We have an application that uses routing to identify which organization a user is associated with. The URL will take the form domain/Organization/OrganizationSubCategory. The user follows their custom URL and sees a landing page. When they hit next, they are directed to a page that collects some demographic info, then they hit next to proceed to the application. When they do, the user is added (if necessary) to their organization in our database. After the initial landing page, routing no longer applies - the user is directed to regular aspx pages.

The site is receiving a fair amount of users entering the app; an average of 850 per day.

The problem is that a small number (less than 1%) of users are getting added to the wrong organization.

We are logging information on the landing page and when they submit the demographic page. One thing we log is Request.RawUrl. We started noticing users who are associated with one organization being logged as having requested the full correct URL (including the sub-category) of another organization. Sometimes nobody legitimately came in following the incorrect organization URL even in the same day. We've had people report directly that they just created the "sub category" (using an administrative application), instructed a user to follow their unique URL, and yet the logs show an entirely different URL for that very user (I know it's that user because I'm logging email address and session ID so I can associate the same user's path through the landing page and the demographic page). It's as if IIS is sometimes creating a new session, and simply assigning some previously requested URL to that user.

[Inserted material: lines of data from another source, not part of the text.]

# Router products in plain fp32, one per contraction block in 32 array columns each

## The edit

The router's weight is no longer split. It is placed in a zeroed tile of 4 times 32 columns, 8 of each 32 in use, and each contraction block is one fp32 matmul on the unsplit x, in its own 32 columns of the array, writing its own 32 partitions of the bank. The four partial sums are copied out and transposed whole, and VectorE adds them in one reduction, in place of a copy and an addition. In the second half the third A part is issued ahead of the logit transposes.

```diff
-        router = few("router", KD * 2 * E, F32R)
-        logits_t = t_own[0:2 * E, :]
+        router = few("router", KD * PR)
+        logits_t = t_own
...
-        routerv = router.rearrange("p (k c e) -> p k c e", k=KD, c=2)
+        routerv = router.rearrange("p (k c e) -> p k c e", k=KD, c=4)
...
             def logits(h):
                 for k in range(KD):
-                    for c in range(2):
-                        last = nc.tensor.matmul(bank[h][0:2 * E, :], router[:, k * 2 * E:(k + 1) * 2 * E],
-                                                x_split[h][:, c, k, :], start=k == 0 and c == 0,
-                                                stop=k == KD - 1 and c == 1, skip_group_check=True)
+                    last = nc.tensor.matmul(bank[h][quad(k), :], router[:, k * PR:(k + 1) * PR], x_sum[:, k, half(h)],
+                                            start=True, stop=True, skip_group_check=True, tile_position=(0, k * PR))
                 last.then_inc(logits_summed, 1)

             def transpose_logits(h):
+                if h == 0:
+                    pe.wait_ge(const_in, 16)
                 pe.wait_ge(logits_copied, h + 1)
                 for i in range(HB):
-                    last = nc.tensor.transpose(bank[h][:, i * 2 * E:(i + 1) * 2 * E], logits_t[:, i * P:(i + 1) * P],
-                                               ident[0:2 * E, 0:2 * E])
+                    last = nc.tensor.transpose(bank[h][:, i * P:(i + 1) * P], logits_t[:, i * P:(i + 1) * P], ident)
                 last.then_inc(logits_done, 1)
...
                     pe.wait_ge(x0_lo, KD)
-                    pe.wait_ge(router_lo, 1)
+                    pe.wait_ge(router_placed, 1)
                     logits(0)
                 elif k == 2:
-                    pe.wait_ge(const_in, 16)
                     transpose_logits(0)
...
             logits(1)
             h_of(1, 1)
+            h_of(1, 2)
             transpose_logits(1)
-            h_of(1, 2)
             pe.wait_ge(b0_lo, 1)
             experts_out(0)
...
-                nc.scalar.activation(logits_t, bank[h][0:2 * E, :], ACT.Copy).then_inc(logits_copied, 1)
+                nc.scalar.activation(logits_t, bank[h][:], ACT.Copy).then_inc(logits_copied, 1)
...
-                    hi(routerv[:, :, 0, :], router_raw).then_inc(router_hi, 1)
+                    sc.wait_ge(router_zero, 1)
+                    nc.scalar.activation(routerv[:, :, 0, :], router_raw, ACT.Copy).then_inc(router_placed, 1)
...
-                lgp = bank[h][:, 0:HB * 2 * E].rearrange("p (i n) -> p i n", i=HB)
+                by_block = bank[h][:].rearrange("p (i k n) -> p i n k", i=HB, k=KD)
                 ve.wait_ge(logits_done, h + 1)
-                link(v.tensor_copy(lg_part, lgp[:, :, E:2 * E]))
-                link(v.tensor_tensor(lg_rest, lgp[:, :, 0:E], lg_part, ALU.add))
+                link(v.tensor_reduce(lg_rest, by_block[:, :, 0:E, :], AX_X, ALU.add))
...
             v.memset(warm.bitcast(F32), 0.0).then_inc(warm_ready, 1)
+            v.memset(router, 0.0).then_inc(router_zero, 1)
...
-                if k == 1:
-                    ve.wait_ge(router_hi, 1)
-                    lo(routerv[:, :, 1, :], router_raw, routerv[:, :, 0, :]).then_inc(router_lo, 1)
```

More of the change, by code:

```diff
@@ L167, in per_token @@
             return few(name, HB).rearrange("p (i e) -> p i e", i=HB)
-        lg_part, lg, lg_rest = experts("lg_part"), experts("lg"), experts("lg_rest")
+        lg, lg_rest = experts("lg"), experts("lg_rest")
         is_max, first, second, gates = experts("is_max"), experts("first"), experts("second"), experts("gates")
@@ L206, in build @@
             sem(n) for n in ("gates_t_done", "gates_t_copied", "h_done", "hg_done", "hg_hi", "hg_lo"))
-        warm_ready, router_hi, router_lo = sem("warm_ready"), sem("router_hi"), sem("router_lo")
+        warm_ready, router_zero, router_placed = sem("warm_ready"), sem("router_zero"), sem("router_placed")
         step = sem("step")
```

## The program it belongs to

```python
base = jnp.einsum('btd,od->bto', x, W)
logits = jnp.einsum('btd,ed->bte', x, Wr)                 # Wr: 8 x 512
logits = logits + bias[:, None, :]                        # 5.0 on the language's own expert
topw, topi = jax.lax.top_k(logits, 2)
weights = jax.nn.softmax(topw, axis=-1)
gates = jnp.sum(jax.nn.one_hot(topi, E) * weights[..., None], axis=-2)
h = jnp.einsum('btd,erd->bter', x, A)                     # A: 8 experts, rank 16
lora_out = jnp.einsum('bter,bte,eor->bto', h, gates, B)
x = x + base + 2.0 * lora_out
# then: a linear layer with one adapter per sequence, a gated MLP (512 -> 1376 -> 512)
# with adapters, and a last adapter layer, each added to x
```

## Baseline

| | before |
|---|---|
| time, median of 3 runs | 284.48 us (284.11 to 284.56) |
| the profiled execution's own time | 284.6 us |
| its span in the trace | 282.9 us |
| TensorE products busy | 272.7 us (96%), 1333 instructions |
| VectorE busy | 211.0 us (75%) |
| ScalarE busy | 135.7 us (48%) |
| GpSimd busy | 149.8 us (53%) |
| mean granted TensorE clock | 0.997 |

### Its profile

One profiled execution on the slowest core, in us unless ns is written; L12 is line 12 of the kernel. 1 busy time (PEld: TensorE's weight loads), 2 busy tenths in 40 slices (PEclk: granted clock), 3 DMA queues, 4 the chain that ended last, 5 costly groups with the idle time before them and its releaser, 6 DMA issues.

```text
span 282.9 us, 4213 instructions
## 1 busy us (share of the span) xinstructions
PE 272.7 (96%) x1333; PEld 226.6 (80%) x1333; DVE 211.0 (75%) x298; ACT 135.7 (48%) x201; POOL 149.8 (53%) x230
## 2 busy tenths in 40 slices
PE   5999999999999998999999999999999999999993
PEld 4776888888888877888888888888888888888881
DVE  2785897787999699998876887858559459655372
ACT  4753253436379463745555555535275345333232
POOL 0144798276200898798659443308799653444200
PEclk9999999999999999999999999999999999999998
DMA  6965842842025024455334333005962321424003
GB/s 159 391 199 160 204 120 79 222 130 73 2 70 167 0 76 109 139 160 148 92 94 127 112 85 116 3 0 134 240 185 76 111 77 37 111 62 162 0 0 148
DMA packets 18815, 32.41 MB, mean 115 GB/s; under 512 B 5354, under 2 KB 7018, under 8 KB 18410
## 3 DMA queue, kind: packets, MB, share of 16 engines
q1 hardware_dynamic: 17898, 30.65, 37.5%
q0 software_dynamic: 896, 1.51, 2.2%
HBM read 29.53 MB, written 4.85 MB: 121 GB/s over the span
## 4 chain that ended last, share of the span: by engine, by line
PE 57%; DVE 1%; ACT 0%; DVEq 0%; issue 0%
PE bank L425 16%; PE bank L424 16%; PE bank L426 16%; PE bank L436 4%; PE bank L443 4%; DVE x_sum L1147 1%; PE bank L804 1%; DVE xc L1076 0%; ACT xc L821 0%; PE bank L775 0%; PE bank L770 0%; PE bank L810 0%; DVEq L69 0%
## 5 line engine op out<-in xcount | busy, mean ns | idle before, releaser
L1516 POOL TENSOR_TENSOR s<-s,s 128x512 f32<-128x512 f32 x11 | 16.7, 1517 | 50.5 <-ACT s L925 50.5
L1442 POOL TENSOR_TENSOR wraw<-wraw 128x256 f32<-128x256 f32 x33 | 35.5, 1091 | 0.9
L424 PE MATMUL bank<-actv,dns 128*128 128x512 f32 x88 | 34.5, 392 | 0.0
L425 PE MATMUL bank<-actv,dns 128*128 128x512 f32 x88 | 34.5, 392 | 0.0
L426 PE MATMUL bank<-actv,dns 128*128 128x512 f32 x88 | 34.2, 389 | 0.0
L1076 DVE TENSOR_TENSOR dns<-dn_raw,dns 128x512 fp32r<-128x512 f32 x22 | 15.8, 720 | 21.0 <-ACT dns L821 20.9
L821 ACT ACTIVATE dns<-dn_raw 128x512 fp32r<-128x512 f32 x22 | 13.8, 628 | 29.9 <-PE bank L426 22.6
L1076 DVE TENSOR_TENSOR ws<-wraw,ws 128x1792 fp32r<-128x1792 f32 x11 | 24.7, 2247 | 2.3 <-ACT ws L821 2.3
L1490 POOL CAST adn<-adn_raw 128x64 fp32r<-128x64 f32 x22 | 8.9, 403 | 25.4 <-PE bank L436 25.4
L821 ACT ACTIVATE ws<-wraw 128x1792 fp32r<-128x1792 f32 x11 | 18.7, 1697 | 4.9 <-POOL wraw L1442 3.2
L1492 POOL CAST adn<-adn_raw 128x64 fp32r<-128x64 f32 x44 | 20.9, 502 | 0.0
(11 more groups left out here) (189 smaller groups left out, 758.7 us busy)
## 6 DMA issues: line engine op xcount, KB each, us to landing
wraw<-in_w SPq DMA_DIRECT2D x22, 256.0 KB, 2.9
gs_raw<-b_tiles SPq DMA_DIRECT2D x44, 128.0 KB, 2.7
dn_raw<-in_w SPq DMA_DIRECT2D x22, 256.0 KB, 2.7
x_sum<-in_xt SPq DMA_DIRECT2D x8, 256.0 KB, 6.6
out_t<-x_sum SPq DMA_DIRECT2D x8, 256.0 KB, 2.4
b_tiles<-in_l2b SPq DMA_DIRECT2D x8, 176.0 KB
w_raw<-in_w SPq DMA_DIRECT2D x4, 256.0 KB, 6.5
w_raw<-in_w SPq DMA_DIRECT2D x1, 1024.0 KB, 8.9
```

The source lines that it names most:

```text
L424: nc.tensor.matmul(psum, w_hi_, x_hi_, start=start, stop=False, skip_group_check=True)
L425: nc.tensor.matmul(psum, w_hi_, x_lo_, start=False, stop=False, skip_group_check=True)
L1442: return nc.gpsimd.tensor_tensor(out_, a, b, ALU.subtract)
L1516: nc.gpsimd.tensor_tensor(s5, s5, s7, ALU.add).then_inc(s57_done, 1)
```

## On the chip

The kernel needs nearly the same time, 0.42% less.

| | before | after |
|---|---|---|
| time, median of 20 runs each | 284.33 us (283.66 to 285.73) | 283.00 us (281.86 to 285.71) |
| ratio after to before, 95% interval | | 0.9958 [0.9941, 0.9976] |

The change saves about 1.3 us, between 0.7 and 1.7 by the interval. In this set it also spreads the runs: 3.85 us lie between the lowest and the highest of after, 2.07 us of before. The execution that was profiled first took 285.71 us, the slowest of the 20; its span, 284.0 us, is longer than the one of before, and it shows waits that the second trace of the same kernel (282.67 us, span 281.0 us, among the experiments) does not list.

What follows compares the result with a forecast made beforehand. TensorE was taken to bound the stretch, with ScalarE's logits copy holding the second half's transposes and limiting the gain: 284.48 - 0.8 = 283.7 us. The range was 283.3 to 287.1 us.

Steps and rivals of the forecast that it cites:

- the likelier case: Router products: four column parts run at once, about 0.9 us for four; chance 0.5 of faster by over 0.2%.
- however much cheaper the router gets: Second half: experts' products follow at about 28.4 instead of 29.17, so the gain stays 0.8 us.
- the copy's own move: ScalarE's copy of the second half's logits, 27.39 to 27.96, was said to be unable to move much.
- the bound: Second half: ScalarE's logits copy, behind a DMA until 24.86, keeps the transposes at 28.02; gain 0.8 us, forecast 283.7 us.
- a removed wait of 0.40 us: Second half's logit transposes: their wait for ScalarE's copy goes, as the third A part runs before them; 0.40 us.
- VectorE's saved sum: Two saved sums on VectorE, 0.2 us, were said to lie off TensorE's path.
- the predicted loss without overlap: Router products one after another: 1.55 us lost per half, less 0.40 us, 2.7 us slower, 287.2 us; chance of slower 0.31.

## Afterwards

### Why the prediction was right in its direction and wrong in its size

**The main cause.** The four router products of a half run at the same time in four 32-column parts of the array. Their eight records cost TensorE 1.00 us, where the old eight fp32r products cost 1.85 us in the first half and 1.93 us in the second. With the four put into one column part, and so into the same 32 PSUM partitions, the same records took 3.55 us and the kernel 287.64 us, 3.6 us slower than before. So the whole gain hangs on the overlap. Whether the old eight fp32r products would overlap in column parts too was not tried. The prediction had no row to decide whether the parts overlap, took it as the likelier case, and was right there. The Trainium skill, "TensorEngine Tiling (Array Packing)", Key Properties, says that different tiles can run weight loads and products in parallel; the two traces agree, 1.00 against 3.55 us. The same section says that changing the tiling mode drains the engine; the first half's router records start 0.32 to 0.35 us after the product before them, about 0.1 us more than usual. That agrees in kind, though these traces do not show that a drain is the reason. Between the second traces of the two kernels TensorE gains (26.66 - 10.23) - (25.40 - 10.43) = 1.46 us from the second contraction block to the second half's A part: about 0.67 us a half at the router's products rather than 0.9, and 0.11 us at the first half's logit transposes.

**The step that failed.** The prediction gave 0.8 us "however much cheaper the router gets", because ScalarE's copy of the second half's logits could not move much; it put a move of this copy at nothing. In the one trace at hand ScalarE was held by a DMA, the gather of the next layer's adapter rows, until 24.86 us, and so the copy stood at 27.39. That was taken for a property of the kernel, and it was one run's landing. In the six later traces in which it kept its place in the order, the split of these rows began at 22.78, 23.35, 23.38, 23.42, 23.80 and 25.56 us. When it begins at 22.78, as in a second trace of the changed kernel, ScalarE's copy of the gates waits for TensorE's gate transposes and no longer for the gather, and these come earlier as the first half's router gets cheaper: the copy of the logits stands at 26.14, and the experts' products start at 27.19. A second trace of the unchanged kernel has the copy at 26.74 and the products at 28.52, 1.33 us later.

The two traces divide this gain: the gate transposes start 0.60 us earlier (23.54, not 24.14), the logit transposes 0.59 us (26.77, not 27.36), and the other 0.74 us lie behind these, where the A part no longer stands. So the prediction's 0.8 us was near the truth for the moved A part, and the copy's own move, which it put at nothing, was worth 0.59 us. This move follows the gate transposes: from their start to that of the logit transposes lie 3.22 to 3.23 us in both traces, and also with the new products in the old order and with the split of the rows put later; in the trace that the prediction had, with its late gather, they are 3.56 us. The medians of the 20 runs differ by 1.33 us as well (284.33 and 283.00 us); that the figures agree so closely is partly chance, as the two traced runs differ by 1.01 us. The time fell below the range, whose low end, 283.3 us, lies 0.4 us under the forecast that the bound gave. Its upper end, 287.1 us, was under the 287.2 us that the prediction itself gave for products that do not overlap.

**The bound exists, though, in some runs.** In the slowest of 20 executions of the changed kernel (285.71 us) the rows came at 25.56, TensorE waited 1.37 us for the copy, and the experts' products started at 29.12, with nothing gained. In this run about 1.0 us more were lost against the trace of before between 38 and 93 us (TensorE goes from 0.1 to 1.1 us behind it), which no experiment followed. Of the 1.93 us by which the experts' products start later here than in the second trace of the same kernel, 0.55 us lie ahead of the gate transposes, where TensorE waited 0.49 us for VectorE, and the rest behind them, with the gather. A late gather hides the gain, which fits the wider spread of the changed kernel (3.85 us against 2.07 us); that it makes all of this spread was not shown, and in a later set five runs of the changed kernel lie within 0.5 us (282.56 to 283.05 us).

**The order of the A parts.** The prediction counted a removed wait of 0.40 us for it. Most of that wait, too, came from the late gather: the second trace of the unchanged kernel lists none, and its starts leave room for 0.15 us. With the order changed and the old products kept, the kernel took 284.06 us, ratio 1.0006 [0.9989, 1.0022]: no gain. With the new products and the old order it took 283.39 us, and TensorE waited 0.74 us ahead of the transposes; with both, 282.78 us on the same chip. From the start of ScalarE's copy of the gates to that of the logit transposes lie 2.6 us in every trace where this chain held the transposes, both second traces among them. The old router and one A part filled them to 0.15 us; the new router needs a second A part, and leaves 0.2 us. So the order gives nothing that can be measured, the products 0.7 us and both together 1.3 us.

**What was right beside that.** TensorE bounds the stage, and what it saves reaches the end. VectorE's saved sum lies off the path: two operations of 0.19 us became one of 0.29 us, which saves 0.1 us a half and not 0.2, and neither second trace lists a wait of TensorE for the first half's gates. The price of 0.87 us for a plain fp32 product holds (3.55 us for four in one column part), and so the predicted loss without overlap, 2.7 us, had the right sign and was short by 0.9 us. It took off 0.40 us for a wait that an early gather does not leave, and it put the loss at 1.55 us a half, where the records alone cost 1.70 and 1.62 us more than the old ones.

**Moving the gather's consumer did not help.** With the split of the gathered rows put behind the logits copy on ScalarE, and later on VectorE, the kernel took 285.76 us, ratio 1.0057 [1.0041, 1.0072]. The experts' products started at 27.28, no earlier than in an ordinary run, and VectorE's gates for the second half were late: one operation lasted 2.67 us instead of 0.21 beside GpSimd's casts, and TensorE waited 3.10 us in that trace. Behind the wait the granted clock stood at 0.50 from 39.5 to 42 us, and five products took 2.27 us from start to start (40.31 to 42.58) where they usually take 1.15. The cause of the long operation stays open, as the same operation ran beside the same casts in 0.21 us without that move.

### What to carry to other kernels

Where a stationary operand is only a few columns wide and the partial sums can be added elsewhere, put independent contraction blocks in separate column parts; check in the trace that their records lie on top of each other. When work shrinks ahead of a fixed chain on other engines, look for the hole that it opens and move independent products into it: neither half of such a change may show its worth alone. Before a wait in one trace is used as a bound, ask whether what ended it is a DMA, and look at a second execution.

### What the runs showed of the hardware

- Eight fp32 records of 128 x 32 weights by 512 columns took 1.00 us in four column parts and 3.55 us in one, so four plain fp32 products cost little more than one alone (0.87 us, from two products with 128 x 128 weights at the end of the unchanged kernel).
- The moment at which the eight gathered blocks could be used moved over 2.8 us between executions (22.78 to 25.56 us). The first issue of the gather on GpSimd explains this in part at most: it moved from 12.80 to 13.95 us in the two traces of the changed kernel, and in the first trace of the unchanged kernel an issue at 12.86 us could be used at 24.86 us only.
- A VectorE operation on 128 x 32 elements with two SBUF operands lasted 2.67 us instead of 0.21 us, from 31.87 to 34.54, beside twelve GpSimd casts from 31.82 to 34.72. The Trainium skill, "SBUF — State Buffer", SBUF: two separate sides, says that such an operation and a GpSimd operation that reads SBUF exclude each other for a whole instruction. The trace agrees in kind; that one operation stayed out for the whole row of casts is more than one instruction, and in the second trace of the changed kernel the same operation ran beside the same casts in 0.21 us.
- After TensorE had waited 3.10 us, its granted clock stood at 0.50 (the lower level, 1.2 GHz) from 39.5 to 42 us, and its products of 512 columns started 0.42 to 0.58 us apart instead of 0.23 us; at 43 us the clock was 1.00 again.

In an attempt to eliminate some sort of caching, we have:

  • Set the config httpRuntime element's enableKernelOutputCache attribute to false
  • Disabled caching in IIS settings
  • Set the config sessionState element's regenerateExpiredSessionId attribute to false (even though we haven't seen the session ids being re-used).

Other suggestions?

dudeNumber4
  • 4,217
  • 7
  • 40
  • 57

2 Answers2

0

Are these internal users? Are there proxy considerations? That wouldn't explain a wrong url though. Are you 100% certain the users were given url A and they show up with URL b? Do you have any routing modules currently assigned? Are you sure its not getting rewritten by a rule in another module?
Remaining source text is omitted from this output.